Results from Banerjee's lab have shown that the "stemness" of these cells is maintained through the combined action of a Niche Signal, that is generated by Hedgehog (Hh), a local signal generated by Wingless/Wnt and a reverse signal from the differentiated cells to the stem cells. His team has termed this combined action the Equilibrium Signal. Several important concepts underlying Drosophila blood development have allowed them to propose this system as an appropriate genetic model for vertebrate hematopoiesis, and these molecular mechanisms are being explored in the laboratory.
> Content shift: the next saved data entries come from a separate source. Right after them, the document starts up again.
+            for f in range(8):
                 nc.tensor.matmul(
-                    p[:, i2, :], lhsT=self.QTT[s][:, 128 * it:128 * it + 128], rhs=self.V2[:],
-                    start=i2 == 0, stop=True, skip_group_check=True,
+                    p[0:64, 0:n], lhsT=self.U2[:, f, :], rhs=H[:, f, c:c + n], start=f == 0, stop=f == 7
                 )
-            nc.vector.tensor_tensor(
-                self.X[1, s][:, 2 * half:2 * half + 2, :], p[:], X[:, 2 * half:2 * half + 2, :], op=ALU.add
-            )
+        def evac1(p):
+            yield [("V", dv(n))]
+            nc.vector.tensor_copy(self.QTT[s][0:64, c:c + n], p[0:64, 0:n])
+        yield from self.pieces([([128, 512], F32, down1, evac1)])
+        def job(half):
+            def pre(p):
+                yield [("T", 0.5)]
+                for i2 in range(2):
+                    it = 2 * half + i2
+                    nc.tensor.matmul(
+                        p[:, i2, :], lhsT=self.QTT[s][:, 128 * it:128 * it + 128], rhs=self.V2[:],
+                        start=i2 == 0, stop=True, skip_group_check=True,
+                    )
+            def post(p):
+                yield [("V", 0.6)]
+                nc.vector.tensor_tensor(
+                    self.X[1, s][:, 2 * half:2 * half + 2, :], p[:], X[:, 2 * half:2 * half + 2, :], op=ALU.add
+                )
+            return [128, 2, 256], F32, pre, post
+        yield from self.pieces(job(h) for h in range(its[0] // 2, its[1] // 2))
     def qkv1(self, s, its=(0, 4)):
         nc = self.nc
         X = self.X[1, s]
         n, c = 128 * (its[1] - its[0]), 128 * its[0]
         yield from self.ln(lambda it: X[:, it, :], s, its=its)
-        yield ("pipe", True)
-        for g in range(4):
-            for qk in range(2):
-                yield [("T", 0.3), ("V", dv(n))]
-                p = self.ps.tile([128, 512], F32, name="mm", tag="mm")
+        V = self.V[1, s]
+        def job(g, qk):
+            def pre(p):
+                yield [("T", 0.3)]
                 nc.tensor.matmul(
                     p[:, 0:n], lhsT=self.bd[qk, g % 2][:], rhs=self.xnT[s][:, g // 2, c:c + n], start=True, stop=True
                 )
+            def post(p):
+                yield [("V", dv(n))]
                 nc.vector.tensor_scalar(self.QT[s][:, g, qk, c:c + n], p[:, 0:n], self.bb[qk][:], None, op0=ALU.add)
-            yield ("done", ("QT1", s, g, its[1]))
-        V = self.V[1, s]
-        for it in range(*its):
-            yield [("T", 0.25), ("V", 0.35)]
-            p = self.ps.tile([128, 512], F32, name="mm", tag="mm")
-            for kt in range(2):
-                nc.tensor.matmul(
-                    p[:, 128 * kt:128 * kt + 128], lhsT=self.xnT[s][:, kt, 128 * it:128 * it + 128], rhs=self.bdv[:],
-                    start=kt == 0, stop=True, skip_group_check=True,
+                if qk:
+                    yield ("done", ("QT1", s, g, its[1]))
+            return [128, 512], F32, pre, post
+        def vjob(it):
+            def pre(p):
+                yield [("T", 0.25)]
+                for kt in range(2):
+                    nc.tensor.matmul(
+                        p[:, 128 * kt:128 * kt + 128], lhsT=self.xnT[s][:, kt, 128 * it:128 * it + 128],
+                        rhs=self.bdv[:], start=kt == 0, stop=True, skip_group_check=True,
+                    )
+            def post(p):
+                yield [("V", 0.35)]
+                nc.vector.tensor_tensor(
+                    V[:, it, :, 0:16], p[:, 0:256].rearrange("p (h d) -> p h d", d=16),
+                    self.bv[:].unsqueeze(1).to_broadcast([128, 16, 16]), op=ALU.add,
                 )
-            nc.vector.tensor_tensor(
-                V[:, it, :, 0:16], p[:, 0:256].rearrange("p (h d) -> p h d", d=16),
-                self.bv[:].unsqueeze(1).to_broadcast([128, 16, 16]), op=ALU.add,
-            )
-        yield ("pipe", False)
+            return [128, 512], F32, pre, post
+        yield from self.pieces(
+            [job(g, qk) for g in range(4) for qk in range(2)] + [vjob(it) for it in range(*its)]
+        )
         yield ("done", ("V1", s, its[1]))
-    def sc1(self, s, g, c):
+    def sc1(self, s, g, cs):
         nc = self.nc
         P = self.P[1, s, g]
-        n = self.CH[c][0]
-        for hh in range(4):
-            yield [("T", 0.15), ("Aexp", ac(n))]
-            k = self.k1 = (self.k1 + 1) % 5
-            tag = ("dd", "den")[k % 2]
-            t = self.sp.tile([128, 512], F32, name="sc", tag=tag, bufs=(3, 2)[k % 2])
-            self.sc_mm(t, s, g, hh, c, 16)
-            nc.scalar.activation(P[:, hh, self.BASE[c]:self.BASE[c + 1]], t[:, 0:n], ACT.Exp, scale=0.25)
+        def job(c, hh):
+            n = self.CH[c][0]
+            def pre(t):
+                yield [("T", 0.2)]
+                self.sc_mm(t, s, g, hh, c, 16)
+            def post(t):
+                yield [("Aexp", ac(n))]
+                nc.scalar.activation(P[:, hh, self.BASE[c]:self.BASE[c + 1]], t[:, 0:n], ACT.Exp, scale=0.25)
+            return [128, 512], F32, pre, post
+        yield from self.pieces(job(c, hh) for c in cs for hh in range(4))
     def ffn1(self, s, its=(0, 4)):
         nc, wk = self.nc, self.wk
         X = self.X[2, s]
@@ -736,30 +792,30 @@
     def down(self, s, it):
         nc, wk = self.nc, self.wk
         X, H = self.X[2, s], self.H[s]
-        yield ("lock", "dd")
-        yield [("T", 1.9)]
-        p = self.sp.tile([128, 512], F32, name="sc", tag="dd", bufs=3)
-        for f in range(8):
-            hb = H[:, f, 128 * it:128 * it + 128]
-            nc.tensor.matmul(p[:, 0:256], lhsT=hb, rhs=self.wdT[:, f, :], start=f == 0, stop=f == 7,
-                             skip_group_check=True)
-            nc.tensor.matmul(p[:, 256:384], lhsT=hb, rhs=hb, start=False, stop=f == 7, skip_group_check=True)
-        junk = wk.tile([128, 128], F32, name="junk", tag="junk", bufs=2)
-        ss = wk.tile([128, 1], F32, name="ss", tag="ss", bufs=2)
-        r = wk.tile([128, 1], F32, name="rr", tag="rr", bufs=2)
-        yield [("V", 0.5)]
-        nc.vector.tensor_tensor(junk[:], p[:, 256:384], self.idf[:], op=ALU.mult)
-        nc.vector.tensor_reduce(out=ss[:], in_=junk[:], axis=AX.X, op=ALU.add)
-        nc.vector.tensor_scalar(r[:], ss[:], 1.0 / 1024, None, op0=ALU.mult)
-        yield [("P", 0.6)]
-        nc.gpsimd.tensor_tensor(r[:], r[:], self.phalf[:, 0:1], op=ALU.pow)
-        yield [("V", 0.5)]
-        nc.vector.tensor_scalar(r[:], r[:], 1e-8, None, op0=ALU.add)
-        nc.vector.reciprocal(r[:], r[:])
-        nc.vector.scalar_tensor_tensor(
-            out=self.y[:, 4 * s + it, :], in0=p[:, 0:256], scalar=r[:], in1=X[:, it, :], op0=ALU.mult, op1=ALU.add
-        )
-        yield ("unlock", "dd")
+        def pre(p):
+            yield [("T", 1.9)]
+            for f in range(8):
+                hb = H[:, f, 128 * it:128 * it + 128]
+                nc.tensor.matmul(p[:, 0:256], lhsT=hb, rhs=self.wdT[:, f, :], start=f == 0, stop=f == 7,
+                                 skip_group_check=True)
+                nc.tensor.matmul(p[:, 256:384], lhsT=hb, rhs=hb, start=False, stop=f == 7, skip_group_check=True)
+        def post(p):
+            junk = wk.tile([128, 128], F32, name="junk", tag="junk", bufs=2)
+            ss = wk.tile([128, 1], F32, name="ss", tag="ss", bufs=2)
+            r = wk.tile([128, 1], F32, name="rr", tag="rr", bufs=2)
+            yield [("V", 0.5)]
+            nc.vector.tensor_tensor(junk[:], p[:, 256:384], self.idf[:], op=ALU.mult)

===Stress Response systems===
Banerjee's studies have led to the investigation of multiple stress response systems. Myeloid blood cells are ideal for the study of response to many kinds of stresses. Hypoxia-related factors and free radicals known as reactive oxygen species (ROS) play a role both in hematopoietic development and in stress response. Similarly, his lab has found that the NF-κB derived inflammatory response plays a major role in the way blood cells respond to injury at distant sites. Banerjee's emerging view from these studies is that basic developmental mechanisms are co-opted again for stress, injury and inflammatory responses by the myeloid hematopoietic system. Genetic analysis will allow his team to understand the interrelationship between these important biological phenomena that have great relevance to diseases and disorders in humans.
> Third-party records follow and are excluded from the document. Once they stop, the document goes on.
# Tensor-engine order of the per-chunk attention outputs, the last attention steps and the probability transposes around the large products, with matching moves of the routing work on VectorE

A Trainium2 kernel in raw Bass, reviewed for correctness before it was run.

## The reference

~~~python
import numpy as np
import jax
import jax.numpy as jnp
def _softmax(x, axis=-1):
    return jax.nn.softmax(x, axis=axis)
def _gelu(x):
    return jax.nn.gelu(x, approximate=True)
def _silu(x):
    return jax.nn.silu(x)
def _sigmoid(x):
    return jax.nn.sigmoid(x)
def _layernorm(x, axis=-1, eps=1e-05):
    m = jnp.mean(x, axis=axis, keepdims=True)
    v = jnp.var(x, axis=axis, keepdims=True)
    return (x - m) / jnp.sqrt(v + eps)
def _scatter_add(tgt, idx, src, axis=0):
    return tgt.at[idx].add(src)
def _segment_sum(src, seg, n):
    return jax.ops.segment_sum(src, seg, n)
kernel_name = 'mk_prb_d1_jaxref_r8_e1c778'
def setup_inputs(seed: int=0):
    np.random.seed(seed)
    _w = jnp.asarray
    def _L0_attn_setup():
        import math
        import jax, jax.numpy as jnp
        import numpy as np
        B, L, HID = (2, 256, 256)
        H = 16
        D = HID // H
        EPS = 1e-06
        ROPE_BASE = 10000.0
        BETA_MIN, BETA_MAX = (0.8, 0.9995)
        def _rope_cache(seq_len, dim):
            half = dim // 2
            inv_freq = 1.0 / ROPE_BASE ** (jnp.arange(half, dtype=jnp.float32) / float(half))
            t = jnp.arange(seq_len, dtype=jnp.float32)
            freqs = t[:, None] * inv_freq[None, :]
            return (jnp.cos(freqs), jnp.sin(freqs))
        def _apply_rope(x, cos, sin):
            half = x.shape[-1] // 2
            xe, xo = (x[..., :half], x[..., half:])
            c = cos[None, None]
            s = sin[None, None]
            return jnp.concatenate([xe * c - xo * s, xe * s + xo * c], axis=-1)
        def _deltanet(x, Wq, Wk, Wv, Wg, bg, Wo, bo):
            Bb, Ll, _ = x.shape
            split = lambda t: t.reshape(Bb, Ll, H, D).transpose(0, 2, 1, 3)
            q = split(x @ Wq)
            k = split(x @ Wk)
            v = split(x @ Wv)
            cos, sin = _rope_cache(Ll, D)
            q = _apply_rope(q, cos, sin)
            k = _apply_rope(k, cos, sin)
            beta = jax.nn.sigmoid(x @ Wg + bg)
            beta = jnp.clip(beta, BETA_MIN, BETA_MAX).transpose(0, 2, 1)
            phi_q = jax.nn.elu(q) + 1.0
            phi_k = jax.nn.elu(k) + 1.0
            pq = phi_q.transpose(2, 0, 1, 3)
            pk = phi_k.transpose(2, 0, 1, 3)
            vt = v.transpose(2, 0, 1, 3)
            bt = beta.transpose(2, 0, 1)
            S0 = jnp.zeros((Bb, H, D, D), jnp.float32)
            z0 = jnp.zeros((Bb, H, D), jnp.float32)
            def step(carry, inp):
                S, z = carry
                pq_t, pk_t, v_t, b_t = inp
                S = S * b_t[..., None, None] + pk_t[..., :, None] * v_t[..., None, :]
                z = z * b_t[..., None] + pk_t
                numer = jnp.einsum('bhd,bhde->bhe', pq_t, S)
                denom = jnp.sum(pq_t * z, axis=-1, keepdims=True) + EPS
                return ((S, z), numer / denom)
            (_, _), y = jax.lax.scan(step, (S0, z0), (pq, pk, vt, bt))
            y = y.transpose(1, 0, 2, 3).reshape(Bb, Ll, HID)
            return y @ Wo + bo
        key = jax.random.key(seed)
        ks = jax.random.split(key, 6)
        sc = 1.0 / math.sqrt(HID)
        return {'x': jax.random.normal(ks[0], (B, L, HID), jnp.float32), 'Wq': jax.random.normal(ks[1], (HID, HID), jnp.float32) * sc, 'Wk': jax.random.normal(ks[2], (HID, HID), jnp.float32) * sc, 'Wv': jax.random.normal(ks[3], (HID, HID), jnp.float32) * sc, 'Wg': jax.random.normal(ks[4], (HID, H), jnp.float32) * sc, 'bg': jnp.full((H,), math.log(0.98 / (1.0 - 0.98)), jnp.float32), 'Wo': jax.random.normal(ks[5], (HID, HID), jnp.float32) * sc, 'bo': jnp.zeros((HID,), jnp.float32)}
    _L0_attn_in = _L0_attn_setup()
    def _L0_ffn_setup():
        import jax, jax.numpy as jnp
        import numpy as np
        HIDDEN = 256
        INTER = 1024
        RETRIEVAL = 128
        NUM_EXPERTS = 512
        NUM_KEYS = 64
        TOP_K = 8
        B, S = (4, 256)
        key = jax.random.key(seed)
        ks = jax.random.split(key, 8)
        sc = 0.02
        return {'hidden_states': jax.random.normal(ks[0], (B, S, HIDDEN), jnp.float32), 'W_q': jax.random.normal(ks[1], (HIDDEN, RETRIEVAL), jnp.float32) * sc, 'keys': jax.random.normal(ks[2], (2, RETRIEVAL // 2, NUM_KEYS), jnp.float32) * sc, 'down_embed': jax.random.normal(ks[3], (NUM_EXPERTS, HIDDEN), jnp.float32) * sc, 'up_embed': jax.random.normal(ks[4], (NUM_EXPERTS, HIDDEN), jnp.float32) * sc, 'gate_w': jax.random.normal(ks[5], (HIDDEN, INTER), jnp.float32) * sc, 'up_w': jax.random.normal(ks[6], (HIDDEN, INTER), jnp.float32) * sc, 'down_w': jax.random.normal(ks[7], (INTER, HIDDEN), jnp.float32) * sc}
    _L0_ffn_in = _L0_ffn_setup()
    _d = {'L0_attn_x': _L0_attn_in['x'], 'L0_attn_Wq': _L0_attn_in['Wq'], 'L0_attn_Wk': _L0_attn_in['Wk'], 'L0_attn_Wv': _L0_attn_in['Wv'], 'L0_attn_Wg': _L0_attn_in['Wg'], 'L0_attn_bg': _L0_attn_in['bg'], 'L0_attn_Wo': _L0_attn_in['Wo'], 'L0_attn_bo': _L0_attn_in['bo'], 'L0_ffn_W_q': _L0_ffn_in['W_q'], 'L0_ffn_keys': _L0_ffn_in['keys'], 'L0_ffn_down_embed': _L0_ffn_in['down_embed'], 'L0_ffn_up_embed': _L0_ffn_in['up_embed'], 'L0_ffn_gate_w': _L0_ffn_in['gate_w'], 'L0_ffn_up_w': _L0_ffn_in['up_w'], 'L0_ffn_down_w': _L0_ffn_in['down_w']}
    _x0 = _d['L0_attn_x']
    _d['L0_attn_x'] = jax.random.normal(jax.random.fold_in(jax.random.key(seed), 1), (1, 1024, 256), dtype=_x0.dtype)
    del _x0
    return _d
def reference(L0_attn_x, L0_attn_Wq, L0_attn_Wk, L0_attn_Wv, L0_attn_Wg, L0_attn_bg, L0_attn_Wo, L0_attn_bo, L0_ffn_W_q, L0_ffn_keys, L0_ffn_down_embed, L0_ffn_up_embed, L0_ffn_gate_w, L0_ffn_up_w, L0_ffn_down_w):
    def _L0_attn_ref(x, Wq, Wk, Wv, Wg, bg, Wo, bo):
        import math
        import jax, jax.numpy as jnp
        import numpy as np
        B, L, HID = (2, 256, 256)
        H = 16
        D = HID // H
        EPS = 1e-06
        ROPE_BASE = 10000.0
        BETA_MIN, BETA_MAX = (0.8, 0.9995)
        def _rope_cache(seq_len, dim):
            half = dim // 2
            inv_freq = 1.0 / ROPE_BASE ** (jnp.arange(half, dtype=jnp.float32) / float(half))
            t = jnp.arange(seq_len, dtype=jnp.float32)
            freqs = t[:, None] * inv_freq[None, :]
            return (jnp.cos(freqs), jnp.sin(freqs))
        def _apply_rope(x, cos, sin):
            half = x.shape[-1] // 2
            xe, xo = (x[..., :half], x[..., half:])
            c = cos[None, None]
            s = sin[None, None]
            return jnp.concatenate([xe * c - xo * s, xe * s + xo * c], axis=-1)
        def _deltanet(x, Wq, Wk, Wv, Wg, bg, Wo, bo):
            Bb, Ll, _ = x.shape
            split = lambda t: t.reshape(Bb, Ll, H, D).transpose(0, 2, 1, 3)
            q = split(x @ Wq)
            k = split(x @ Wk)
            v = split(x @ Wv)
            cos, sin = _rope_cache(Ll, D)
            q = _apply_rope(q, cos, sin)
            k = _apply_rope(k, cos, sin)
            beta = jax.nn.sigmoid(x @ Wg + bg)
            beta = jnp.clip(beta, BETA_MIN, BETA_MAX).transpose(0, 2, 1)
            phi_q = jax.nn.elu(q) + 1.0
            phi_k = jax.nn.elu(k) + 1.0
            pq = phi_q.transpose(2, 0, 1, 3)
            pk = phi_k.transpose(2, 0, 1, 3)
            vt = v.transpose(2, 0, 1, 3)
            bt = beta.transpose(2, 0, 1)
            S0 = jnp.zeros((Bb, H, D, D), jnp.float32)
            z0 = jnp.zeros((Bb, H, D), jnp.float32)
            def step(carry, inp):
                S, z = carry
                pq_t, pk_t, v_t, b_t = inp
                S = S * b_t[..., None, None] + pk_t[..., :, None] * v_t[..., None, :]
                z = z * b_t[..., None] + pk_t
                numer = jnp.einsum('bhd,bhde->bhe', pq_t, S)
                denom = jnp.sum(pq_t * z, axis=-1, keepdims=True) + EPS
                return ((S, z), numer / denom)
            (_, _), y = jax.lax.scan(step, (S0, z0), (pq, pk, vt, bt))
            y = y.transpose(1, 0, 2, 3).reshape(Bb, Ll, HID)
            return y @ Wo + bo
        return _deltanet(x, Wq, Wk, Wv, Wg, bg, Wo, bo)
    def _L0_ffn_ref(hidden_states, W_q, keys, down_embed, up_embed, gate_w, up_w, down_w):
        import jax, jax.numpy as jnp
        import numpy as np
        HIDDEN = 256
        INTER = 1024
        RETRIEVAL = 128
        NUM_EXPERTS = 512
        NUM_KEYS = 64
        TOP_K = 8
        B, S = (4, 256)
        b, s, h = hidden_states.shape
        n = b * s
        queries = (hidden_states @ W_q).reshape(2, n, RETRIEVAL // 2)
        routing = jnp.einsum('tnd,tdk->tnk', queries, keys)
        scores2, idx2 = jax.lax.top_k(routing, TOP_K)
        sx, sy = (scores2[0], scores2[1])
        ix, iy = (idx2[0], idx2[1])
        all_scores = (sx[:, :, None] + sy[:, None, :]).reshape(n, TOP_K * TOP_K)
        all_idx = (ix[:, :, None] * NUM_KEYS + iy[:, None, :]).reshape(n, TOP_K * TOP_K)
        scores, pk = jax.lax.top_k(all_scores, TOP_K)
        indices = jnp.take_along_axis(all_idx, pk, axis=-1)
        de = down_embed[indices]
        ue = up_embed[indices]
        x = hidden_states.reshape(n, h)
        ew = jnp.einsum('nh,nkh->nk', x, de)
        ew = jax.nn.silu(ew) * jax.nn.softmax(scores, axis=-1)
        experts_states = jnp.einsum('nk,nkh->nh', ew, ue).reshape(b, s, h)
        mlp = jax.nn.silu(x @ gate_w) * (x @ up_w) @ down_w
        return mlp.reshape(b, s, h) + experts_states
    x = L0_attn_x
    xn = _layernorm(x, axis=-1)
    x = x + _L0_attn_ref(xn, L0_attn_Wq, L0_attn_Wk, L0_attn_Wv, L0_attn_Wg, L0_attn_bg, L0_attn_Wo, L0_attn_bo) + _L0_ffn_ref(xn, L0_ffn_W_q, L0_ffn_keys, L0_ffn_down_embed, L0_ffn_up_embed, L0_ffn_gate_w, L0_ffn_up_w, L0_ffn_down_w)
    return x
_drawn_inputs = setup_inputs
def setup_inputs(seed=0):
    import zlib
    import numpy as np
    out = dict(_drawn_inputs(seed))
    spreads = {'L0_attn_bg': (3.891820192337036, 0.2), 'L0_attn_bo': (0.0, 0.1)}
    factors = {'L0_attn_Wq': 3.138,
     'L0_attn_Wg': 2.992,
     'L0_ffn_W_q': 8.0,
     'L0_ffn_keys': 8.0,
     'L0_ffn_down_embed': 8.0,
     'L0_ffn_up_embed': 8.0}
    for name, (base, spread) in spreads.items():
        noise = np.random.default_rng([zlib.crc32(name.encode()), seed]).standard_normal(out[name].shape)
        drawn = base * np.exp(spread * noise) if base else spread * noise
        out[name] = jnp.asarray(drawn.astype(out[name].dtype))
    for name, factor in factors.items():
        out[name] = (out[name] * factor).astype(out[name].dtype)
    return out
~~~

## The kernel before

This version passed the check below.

===Metabolic control in Cancer pathways===
Banerjee and his researchers are also interested in the study of metabolic control in cancer pathways. In the past, his lab has identified components of signal transduction pathways that participate in oncogenesis. In addition, they have examined the role of the mitochondrion in controlling cell cycle, particularly that when cells become transformed they choose alternate means of metabolism (a phenomenon referred to as the Warburg effect). Also of interest to Banerjee and his team is studying the effect of signal transduction pathways on the control of cellular metabolism and the proper balance between cellular growth and metabolism that goes awry in cancer.